Namun di sisi lain, The Fed juga masih membuka peluang untuk menaikkan suku bunga. Juga ada pernyataan bahwa The Fed juga siap mengubah stance kala kadar ketidakpastian menurun. The Fed bisa saja tidak lagi sabar, tetapi kembali ke mode agresif. 

"Pelaku pasar berharap The Fed menegaskan sikap dovish-nya. Namun ternyata The Fed malah membuka kemungkinan menaikkan suku bunga, ini agak di luar perkiraan pasar," tutur Kathy Jones, Chief Fixed Income Strategist di Schwab Center for Finansial Research yang berbasis di New York, mengutip Reuters. 

Sikap The Fed yang tidak jelas bahkan tumpang-tindih seperti ini membuat pelaku pasar butuh waktu untuk mencerna hasil notulensi rapat. Well, untungnya kemudian sentimen positif yang menang dan Wall Street ditutup menghijau. Meski tampak ada kegamangan di benak investor, karena penguatan yang tercipta tipis saja. 


(BERLANJUT KE HALAMAN 3)


Untuk perdagangan hari ini, investor perlu mencermati sejumlah sentimen. Pertama, seperti yang mempengaruhi Wall Street, adalah reaksi pasar terhadap notulensi rapat The Fed. 

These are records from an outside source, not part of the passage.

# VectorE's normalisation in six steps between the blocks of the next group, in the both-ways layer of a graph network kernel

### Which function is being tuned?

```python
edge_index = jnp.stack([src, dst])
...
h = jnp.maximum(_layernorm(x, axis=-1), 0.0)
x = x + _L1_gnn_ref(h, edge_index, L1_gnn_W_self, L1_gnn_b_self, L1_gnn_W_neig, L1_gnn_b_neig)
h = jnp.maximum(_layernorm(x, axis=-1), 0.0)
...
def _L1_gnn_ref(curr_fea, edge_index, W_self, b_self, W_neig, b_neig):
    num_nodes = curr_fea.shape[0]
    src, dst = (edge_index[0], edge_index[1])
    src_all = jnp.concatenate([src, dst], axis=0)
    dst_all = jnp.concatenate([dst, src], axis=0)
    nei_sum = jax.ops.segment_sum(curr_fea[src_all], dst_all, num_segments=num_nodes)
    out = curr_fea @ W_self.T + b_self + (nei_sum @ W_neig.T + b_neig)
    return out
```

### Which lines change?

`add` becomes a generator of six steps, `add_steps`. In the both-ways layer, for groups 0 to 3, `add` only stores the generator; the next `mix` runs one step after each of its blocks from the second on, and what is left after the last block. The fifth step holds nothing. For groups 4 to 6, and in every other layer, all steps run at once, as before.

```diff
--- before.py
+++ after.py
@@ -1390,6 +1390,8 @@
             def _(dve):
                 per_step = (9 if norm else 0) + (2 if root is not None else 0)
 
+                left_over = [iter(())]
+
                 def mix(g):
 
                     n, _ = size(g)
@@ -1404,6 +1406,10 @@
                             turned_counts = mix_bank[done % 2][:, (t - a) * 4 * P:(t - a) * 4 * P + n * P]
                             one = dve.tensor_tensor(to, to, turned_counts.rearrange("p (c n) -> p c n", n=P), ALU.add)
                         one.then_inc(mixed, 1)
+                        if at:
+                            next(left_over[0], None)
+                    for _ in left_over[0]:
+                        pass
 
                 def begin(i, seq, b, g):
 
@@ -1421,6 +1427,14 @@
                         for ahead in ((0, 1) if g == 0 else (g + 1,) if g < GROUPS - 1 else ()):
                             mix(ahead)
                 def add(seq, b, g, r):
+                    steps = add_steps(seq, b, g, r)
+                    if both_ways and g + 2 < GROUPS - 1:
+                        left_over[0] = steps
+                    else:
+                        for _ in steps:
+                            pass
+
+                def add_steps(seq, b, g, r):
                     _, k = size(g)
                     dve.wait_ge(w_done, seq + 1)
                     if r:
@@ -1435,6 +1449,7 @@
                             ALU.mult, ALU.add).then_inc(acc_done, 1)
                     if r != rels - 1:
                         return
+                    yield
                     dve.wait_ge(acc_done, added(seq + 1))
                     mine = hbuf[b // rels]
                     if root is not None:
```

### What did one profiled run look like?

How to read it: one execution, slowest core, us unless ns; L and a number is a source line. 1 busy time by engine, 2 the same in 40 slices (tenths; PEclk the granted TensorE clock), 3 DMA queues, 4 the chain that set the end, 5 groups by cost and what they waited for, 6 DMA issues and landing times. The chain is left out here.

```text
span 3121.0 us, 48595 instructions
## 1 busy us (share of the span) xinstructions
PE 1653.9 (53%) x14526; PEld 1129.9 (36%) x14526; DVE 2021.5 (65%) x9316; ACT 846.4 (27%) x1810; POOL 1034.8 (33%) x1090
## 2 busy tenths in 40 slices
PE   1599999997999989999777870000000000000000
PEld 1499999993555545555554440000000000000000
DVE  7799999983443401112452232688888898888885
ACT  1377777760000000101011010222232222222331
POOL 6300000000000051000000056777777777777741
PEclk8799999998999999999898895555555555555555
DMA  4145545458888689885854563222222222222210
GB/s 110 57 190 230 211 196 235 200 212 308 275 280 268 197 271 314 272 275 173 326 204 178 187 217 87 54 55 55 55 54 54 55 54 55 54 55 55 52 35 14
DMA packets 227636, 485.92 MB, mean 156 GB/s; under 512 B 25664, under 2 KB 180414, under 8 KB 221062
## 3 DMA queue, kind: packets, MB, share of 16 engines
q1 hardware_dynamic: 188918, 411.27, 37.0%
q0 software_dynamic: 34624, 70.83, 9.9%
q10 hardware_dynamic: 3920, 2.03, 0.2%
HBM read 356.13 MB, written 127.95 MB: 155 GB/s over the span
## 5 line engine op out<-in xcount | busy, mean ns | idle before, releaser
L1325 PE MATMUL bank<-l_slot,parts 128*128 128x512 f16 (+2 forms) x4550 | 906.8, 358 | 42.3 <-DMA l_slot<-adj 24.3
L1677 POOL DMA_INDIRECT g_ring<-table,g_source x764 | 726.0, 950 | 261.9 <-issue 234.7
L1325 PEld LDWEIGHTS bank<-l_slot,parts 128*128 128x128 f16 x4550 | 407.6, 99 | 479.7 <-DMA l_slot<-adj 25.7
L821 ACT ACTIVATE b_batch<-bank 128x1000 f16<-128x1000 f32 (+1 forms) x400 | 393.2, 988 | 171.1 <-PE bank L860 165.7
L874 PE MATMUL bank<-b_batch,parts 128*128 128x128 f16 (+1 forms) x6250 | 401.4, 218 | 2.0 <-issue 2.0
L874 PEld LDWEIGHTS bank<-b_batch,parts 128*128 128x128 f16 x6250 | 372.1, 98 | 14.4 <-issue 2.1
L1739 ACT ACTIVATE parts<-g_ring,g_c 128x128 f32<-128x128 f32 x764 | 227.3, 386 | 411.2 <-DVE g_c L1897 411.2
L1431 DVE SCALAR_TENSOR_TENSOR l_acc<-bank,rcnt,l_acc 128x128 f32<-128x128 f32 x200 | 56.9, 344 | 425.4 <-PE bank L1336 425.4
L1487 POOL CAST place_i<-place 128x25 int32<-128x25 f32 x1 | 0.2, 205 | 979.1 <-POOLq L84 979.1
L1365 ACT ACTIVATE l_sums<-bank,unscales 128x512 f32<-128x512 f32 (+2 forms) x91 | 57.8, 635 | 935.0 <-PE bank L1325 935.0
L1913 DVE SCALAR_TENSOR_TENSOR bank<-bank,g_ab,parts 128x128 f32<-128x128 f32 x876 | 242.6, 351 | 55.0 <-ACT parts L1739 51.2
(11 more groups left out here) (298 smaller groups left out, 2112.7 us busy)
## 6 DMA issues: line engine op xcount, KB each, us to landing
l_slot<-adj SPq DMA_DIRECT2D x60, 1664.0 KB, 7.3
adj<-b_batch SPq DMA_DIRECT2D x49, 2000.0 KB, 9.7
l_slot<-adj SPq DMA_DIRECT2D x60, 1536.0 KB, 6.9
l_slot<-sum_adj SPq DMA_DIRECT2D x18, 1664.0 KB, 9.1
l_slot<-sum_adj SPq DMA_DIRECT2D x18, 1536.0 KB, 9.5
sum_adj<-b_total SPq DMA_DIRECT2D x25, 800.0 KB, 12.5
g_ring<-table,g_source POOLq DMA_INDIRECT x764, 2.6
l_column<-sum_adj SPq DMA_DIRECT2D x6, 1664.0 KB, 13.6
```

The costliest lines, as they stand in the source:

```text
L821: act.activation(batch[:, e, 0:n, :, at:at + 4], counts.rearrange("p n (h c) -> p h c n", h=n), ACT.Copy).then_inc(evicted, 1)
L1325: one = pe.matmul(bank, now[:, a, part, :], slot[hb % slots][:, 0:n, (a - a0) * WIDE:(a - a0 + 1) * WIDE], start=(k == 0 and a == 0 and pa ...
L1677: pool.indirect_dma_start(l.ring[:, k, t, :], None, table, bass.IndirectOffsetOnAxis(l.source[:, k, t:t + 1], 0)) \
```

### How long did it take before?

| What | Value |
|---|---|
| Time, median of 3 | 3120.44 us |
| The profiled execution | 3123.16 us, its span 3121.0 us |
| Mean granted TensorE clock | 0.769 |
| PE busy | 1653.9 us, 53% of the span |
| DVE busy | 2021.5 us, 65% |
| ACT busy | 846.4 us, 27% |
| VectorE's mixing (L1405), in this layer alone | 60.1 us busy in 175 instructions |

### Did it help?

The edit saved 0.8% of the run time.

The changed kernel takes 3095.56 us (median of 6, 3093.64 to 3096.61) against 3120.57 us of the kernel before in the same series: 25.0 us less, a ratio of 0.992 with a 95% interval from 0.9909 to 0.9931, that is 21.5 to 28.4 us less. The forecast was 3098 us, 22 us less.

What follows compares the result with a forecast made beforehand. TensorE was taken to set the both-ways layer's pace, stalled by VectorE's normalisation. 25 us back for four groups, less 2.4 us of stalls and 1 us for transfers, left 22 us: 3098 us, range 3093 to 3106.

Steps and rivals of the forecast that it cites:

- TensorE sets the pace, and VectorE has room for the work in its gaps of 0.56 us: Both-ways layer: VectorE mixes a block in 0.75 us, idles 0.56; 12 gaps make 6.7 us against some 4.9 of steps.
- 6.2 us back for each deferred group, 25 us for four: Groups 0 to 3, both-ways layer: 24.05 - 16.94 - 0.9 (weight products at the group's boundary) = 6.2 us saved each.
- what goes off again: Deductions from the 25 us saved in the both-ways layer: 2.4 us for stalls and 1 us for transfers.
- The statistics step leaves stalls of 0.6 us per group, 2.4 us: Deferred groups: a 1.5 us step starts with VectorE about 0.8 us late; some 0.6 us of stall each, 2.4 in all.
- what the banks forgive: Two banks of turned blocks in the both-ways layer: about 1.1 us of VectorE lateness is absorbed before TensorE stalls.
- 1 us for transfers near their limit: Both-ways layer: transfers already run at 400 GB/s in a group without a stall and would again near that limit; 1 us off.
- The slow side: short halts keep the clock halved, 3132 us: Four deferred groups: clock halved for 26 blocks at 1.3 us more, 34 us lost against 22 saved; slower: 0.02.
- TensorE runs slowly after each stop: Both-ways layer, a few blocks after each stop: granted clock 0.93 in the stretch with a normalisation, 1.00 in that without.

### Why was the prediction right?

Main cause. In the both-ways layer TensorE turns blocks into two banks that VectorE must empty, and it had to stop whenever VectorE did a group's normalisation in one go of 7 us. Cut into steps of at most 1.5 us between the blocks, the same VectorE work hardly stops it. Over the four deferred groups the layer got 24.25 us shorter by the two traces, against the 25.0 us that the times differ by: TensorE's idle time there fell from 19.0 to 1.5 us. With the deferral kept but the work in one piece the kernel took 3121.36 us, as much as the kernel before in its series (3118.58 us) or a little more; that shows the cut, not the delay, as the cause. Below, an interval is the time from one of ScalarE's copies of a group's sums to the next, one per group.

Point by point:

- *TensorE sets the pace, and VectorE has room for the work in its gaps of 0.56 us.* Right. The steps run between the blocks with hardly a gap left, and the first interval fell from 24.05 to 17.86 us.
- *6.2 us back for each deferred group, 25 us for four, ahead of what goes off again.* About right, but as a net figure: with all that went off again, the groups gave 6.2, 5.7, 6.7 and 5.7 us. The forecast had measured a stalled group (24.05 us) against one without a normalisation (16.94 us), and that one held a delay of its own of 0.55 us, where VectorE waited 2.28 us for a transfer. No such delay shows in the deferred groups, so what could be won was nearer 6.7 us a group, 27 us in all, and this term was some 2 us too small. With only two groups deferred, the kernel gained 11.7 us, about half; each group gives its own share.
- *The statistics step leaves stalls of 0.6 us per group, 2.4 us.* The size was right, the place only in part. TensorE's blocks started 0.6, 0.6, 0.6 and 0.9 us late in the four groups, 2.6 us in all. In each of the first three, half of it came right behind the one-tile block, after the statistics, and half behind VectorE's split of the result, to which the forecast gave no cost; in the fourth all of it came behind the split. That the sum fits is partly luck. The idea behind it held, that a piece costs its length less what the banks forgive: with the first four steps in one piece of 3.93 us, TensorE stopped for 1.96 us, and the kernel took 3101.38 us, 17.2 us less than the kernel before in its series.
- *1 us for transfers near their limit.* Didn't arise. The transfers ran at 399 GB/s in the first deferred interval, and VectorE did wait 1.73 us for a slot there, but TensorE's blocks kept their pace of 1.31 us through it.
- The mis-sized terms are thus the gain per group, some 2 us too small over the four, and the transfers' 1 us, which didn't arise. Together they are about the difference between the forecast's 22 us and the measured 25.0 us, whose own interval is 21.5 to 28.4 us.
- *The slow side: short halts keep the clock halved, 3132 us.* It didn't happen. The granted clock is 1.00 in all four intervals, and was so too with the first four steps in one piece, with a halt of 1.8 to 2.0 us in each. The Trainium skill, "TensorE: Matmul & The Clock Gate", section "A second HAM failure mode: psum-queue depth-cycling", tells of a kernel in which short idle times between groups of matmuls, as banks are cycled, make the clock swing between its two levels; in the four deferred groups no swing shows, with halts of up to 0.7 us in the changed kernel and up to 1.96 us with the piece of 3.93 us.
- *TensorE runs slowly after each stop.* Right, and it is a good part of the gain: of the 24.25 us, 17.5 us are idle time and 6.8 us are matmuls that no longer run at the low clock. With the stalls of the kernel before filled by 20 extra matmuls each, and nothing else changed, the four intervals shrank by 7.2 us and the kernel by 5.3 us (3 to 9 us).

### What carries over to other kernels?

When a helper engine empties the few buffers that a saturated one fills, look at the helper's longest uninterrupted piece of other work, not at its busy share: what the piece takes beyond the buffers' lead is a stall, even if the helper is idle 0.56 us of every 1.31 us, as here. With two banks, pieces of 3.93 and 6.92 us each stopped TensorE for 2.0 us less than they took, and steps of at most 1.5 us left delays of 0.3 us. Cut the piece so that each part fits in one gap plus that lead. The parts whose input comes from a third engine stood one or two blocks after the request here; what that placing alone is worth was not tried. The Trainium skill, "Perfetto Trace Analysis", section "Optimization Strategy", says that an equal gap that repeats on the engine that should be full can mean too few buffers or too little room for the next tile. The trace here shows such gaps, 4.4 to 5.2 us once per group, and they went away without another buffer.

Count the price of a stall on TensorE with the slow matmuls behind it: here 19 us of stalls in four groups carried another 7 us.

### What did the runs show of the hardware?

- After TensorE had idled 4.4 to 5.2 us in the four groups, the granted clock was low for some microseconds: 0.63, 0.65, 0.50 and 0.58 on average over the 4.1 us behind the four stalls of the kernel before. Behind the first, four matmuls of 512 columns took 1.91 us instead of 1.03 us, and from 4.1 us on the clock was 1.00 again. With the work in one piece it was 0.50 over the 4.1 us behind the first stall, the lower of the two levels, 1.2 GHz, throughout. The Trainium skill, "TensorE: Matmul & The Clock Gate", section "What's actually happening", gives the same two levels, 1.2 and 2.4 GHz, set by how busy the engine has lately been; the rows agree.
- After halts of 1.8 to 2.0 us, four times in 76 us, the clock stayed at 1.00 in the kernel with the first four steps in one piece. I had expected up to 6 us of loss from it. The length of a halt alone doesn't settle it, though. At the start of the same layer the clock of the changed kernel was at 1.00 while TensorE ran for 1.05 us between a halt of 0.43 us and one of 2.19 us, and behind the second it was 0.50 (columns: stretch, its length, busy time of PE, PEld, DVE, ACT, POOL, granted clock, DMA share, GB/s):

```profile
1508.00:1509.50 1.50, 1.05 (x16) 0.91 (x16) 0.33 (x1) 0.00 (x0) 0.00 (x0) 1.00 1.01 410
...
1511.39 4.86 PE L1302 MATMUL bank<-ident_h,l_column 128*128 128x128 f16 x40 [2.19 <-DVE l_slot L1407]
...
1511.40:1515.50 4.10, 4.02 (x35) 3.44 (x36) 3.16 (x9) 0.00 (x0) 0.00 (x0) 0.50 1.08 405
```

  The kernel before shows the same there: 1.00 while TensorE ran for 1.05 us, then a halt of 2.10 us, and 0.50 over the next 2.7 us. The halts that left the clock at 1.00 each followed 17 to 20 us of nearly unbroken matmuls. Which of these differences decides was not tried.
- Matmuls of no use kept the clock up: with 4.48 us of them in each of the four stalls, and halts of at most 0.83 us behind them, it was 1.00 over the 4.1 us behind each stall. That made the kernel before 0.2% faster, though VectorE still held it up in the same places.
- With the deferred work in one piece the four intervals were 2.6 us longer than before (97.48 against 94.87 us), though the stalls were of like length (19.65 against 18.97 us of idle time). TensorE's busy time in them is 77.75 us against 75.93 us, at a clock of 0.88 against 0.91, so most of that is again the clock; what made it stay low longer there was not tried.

Wall Street memandang bahwa peluang The Fed untuk bersabar lebih besar ketimbang menaikkan suku bunga acuan dan mengubah stance. Akibatnya, bursa saham diuntungkan karena saham adalah instrumen yang bekerja optimal di lingkungan suku bunga rendah.

Jika pembacaan yang sama terjadi di Asia, maka juga menjadi sentimen positif. Investor menjadi enggan menanamkan modal di dolar AS, karena tidak ada pemanis berupa kenaikan suku bunga acuan.  

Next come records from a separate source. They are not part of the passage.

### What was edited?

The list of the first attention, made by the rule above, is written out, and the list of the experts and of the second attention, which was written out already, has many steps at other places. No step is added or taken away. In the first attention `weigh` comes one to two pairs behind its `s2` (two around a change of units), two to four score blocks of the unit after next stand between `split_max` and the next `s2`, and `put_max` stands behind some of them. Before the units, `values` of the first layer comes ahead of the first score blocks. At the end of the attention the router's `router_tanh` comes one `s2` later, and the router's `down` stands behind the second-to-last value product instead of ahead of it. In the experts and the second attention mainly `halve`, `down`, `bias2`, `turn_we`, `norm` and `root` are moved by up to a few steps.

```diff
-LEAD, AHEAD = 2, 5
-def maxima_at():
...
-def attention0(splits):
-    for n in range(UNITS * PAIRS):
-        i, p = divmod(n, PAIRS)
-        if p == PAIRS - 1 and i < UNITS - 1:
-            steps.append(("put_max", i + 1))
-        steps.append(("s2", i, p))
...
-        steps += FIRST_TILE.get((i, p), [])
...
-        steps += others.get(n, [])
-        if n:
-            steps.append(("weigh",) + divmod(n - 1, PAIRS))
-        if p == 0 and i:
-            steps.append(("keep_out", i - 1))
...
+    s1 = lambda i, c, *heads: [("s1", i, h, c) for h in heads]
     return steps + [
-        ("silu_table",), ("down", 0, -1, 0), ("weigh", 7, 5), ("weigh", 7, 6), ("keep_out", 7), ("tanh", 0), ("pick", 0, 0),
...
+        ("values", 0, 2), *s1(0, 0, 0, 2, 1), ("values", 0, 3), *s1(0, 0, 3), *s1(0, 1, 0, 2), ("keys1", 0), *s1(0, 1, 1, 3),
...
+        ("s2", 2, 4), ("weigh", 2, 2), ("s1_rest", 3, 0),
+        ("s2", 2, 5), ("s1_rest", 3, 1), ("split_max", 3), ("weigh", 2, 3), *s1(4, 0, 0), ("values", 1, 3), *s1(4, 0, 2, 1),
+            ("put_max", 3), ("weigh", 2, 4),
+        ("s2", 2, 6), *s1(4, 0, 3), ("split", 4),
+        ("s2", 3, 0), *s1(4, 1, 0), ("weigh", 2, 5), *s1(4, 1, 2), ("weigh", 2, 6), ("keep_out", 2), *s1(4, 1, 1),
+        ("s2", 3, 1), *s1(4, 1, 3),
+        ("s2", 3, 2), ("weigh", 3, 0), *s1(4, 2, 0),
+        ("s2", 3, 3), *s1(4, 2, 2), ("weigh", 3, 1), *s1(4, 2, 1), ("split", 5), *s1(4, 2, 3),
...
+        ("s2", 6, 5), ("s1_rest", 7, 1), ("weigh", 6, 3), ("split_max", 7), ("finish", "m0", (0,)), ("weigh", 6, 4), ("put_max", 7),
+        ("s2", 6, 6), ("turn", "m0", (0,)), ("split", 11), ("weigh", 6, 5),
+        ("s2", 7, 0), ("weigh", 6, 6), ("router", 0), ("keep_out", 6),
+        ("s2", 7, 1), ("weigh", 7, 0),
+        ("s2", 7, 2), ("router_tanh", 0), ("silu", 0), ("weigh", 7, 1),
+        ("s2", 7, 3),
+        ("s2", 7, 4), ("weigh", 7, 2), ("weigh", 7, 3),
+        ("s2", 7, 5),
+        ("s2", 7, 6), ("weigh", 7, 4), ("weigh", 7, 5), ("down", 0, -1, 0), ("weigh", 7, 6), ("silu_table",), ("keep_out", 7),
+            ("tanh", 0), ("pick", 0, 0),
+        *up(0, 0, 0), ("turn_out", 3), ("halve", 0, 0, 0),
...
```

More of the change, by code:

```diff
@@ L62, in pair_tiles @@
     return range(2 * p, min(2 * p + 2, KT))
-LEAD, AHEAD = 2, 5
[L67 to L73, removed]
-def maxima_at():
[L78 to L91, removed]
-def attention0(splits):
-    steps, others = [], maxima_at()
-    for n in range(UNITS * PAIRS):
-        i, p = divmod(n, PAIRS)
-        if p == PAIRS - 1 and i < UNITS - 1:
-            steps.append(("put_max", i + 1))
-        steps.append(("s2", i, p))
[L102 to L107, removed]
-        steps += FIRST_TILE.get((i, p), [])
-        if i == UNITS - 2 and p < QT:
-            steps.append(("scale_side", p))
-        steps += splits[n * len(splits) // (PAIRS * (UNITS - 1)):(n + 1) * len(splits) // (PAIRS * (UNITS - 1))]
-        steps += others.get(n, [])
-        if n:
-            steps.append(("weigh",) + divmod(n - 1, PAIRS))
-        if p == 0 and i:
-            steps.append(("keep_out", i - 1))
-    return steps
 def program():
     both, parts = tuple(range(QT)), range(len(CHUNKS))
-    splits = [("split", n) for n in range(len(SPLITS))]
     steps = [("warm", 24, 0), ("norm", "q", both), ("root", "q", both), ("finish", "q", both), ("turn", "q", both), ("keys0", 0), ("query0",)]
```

Arus modal yang meninggalkan dolar AS kemudian mencari tempat persinggahan lain, dan pasar keuangan Asia bisa menjadi pilihan. Semoga ada yang nyangkut di Indonesia sehingga bisa menjadi pijakan bagi IHSG, rupiah, dan obligasi untuk kembali menguat. 

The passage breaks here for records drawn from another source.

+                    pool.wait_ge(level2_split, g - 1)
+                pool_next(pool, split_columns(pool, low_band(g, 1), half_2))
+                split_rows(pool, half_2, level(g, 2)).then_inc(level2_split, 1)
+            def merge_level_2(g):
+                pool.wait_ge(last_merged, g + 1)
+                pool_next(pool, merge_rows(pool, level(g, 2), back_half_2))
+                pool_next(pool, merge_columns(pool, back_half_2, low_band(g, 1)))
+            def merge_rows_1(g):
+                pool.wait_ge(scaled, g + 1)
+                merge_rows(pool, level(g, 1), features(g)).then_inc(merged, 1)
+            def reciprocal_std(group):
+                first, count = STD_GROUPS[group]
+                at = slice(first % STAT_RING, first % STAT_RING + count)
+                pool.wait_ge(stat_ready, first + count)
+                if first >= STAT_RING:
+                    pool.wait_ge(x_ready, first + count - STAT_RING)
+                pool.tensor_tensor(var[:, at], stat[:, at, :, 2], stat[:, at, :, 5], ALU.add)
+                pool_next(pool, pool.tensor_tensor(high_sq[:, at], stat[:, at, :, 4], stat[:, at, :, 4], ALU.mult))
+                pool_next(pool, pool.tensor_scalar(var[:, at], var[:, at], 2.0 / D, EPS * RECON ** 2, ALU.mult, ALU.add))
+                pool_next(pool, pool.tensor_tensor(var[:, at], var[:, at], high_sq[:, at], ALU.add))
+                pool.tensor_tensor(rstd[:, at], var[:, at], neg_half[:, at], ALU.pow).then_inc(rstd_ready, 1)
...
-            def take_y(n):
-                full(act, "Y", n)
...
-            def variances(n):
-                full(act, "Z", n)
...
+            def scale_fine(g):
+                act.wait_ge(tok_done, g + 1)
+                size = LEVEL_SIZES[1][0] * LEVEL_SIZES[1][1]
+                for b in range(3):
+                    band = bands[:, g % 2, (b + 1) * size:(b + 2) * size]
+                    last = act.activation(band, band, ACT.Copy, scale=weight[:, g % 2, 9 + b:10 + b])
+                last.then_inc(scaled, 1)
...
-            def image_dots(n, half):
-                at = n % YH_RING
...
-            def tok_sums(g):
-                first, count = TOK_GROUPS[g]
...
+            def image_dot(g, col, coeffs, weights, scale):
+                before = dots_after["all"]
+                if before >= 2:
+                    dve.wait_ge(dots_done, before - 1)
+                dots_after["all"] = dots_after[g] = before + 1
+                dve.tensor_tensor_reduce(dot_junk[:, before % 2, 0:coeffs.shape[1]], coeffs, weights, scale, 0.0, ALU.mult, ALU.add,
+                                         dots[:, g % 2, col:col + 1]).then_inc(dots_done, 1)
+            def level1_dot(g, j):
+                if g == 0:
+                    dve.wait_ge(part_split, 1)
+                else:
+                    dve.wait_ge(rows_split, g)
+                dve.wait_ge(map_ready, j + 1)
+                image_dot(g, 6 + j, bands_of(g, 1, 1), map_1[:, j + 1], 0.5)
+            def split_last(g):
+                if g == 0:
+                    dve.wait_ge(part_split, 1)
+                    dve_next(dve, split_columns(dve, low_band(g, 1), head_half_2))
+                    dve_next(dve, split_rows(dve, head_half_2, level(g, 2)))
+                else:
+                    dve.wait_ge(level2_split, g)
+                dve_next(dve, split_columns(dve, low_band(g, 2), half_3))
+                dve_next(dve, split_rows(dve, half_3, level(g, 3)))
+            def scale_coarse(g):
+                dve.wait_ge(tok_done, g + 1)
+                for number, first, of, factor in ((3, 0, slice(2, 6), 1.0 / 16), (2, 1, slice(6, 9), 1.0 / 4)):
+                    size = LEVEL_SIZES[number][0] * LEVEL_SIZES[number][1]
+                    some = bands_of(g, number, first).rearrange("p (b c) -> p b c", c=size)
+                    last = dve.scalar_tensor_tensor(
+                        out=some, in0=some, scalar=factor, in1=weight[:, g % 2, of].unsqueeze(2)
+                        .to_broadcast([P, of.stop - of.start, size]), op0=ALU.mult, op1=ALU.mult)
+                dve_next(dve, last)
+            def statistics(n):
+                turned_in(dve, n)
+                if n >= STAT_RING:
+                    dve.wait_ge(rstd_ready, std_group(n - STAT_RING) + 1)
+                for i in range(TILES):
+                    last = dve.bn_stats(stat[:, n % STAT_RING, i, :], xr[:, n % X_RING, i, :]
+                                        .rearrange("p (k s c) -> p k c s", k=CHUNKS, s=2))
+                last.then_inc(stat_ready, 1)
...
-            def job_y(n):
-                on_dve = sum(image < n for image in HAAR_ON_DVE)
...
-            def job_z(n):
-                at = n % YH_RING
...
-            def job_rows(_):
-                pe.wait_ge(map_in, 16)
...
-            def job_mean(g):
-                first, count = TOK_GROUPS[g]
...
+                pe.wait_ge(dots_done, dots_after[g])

Namun kalau yang dominan adalah The Fed lebih mungkin menaikkan suku bunga dan mengubah stance menjadi hawkish lagi, maka yang terjadi adalah sebailknya. Aliran modal kembali menyemut di sekitar dolar AS yang semakin seksi, sehingga pasar keuangan Asia akan kekurangan 'darah'. Jika ini terjadi, maka sulit untuk berharap IHSG cs bisa terangkat. 

Sentimen kedua, investor masih patut memasang mata dan telinga untuk mendapatkan perkembangan terbaru seputar dialog dagang AS-China di Washington. Berita positif masih bertebaran, ada optimisme bahwa AS-China pada akhirnya akan mampu mencapai damai dagang. 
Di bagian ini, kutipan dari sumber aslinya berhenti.